» **ACTION ITEM**: The line containing "### A second try, on top of the first" marks the end: restate word for word every line from the first line of the entries below through that one.

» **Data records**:
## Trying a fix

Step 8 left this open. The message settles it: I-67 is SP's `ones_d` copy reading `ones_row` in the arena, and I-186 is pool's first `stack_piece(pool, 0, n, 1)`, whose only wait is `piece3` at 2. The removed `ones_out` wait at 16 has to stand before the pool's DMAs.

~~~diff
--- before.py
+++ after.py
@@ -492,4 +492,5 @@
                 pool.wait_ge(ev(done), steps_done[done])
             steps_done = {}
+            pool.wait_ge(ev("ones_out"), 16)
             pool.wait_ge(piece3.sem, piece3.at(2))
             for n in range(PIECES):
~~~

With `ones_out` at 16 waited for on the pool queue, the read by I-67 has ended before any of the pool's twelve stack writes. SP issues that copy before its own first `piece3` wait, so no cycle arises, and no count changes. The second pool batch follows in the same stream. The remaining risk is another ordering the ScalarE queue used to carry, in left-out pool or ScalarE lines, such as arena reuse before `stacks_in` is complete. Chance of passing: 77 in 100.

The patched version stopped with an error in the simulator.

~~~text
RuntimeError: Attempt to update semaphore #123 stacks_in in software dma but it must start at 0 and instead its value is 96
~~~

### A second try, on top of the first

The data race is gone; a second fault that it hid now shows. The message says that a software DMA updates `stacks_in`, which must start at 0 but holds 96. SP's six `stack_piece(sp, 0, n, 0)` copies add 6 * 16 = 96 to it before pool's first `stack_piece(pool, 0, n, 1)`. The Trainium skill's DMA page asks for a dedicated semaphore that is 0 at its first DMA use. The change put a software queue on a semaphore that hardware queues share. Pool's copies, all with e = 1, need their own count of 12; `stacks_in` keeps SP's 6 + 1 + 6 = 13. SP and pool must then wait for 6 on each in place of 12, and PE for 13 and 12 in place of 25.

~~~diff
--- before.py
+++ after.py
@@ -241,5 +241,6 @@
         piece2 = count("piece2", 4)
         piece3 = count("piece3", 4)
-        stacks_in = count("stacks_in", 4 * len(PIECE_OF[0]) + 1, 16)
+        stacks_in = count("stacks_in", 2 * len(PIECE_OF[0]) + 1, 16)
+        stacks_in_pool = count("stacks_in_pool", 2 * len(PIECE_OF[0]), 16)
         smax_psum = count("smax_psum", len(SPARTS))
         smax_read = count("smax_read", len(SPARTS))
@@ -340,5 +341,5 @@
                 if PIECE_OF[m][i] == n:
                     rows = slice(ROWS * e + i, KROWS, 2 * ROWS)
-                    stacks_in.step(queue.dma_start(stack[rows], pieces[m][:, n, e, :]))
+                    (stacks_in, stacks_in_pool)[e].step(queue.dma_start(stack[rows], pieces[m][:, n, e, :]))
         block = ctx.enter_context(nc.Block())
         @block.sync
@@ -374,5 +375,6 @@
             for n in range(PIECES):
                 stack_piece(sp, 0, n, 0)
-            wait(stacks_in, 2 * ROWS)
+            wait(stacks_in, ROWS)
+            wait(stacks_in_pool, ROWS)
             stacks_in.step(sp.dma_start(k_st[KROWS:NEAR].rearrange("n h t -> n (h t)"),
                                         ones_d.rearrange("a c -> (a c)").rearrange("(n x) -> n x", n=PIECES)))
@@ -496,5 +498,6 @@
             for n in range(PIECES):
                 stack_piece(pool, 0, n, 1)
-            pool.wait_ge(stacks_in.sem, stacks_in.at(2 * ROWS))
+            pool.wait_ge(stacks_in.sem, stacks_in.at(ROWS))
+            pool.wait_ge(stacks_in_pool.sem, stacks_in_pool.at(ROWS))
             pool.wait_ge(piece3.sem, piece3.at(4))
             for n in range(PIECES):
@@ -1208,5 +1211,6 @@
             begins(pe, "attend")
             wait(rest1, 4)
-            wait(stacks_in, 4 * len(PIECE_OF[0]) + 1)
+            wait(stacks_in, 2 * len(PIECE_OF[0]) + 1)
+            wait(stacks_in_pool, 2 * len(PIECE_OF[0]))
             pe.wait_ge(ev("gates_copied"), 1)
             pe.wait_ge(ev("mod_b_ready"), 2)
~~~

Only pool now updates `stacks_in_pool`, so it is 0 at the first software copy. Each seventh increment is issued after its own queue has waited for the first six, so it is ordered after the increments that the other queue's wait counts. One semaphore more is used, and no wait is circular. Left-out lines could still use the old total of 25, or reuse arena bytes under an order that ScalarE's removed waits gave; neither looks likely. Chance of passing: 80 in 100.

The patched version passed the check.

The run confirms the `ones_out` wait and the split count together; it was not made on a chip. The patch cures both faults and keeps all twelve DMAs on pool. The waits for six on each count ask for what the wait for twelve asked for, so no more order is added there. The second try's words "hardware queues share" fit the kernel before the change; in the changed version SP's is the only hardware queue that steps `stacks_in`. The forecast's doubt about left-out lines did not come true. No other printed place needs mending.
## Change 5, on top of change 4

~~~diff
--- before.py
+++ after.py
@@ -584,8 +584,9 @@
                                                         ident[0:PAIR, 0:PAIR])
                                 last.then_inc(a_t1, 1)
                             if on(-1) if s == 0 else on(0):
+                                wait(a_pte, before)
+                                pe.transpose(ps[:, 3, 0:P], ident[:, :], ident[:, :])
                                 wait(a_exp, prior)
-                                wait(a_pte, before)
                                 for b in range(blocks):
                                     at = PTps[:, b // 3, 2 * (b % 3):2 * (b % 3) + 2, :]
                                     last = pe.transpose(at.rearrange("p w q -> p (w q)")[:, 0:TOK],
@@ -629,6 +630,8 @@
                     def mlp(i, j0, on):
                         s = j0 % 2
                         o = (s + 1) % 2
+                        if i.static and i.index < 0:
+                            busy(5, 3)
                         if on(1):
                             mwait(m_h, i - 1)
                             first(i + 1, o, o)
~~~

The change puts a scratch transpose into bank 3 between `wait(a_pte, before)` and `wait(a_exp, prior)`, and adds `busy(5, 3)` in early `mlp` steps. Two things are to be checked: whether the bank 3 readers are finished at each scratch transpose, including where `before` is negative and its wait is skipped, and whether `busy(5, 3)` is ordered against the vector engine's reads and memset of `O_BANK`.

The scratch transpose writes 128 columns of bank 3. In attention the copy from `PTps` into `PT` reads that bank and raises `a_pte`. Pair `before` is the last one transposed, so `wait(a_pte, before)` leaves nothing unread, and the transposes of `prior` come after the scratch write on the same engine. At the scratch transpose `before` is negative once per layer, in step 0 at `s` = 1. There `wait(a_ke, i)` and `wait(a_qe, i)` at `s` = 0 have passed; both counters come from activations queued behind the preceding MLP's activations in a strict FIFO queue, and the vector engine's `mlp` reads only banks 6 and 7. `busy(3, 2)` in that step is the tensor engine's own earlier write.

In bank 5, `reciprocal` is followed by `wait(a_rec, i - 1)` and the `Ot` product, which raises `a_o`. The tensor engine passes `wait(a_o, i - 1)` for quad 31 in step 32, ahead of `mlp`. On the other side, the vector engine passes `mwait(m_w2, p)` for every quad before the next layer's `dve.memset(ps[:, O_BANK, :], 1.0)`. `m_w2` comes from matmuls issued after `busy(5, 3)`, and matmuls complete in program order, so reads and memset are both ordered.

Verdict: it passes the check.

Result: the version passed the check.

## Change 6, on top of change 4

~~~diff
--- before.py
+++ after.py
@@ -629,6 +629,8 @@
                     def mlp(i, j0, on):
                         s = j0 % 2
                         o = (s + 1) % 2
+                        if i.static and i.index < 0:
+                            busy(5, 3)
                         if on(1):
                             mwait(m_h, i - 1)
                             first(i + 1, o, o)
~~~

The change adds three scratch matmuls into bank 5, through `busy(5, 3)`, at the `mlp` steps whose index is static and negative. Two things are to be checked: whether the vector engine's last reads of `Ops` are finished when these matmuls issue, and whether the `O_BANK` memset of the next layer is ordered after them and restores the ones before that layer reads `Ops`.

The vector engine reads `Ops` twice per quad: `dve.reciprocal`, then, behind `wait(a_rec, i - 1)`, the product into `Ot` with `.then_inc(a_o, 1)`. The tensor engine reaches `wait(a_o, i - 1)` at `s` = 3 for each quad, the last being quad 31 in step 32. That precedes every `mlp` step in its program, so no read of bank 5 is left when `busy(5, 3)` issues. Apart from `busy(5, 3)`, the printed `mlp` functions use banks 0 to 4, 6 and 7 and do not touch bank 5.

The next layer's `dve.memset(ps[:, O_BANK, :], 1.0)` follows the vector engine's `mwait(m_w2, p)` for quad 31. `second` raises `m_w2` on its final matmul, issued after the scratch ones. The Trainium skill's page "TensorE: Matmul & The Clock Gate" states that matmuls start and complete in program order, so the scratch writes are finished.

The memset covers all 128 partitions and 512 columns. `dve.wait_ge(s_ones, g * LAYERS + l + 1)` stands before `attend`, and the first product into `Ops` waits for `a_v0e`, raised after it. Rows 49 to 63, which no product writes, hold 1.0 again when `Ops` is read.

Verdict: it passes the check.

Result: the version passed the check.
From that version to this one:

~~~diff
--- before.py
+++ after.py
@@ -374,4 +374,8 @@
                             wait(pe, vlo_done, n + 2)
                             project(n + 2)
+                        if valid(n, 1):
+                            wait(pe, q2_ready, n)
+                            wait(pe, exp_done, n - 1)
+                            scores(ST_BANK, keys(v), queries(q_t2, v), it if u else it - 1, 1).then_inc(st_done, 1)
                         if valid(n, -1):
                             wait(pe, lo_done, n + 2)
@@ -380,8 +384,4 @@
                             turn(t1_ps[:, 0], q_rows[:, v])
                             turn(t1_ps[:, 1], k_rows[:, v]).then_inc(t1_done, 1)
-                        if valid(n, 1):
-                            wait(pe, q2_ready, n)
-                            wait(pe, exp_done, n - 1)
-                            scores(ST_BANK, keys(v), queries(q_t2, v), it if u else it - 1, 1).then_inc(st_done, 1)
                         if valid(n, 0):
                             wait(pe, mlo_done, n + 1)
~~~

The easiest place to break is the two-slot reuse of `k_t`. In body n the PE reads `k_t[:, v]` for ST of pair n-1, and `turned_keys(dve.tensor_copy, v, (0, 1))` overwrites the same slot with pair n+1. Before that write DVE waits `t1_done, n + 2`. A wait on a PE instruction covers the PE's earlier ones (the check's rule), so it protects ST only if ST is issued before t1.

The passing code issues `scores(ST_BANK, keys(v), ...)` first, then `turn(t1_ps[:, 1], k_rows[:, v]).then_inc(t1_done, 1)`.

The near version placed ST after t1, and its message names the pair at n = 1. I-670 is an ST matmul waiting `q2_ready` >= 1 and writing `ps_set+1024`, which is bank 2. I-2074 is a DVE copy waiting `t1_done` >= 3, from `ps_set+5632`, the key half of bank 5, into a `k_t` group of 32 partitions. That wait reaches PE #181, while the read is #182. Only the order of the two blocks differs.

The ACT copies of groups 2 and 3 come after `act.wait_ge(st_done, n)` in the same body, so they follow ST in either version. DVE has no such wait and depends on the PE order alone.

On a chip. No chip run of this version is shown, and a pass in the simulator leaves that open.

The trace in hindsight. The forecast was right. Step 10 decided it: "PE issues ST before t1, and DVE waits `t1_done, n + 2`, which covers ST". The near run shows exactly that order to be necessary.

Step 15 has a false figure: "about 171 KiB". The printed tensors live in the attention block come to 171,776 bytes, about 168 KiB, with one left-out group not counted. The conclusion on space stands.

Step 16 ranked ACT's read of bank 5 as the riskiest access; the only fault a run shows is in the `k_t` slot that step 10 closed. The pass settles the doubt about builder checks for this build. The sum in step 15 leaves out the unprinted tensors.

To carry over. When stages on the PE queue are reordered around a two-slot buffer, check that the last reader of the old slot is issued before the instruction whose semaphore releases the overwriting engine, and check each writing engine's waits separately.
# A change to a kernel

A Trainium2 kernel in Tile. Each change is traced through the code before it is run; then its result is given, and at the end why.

» **ANSWER TO THIS PROBLEM**:
## Trying a fix

Step 8 left this open. The message settles it: I-67 is SP's `ones_d` copy reading `ones_row` in the arena, and I-186 is pool's first `stack_piece(pool, 0, n, 1)`, whose only wait is `piece3` at 2. The removed `ones_out` wait at 16 has to stand before the pool's DMAs.

~~~diff
--- before.py
+++ after.py
@@ -492,4 +492,5 @@
                 pool.wait_ge(ev(done), steps_done[done])
             steps_done = {}
+            pool.wait_ge(ev("ones_out"), 16)
             pool.wait_ge(piece3.sem, piece3.at(2))
             for n in range(PIECES):
~~~

With `ones_out` at 16 waited for on the pool queue, the read by I-67 has ended before any of the pool's twelve stack writes. SP issues that copy before its own first `piece3` wait, so no cycle arises, and no count changes. The second pool batch follows in the same stream. The remaining risk is another ordering the ScalarE queue used to carry, in left-out pool or ScalarE lines, such as arena reuse before `stacks_in` is complete. Chance of passing: 77 in 100.

The patched version stopped with an error in the simulator.

~~~text
RuntimeError: Attempt to update semaphore #123 stacks_in in software dma but it must start at 0 and instead its value is 96
~~~

### A second try, on top of the first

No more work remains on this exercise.